_Directions_:
From the records below, take each line where the string "activation" shows up and copy it.
[[ Available data open ]]
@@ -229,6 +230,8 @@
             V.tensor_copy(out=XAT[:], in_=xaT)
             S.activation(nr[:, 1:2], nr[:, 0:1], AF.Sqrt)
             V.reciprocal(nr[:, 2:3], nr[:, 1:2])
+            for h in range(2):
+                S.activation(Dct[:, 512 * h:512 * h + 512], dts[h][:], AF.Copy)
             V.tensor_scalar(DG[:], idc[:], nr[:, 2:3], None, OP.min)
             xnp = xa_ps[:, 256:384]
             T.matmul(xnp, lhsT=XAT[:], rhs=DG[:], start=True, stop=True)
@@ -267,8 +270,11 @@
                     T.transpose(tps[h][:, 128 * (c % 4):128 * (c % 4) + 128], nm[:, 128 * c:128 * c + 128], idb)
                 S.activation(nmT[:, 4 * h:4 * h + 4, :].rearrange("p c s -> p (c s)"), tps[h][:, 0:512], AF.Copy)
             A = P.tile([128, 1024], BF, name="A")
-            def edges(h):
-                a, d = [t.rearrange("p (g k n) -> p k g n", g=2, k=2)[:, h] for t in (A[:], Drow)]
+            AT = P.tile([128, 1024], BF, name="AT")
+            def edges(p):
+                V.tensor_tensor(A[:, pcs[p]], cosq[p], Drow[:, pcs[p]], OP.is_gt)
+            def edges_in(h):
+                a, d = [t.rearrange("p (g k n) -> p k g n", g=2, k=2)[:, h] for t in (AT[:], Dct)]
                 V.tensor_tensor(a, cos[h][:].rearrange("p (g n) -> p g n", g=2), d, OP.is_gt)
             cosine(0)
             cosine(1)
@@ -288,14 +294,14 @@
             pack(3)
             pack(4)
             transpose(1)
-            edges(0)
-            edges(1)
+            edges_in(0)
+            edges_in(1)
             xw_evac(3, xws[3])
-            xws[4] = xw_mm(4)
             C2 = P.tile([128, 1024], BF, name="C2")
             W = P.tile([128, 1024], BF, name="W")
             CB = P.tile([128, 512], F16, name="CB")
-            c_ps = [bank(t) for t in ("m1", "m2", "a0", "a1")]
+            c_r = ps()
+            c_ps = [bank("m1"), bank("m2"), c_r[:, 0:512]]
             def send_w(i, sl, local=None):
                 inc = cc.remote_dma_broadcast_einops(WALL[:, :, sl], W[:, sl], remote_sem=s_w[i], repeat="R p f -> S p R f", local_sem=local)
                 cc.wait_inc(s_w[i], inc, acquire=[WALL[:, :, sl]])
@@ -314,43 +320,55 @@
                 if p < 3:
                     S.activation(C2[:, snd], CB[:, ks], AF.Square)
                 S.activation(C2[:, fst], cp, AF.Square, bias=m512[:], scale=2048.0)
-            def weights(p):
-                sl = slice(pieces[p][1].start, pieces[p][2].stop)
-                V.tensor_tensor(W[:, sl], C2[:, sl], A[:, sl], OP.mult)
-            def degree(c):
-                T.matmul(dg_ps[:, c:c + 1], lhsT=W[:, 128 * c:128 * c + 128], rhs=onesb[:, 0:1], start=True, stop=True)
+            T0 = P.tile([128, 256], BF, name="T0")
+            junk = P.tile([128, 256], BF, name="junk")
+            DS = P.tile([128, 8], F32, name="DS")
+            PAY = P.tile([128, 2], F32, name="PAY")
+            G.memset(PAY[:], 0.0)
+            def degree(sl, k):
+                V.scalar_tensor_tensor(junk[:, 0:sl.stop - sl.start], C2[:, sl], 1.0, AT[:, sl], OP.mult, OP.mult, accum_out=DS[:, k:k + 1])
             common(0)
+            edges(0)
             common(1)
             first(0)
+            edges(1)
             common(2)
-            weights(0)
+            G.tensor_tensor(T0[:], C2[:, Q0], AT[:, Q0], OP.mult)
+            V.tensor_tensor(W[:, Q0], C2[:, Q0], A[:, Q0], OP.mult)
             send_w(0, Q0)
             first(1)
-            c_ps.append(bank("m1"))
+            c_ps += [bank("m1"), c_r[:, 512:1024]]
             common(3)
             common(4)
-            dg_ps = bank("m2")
[[ Available data closed ]]
_Task result_:
             S.activation(nr[:, 1:2], nr[:, 0:1], AF.Sqrt)
+                S.activation(Dct[:, 512 * h:512 * h + 512], dts[h][:], AF.Copy)
                 S.activation(nmT[:, 4 * h:4 * h + 4, :].rearrange("p c s -> p (c s)"), tps[h][:, 0:512], AF.Copy)
                     S.activation(C2[:, snd], CB[:, ks], AF.Square)
                 S.activation(C2[:, fst], cp, AF.Square, bias=m512[:], scale=2048.0)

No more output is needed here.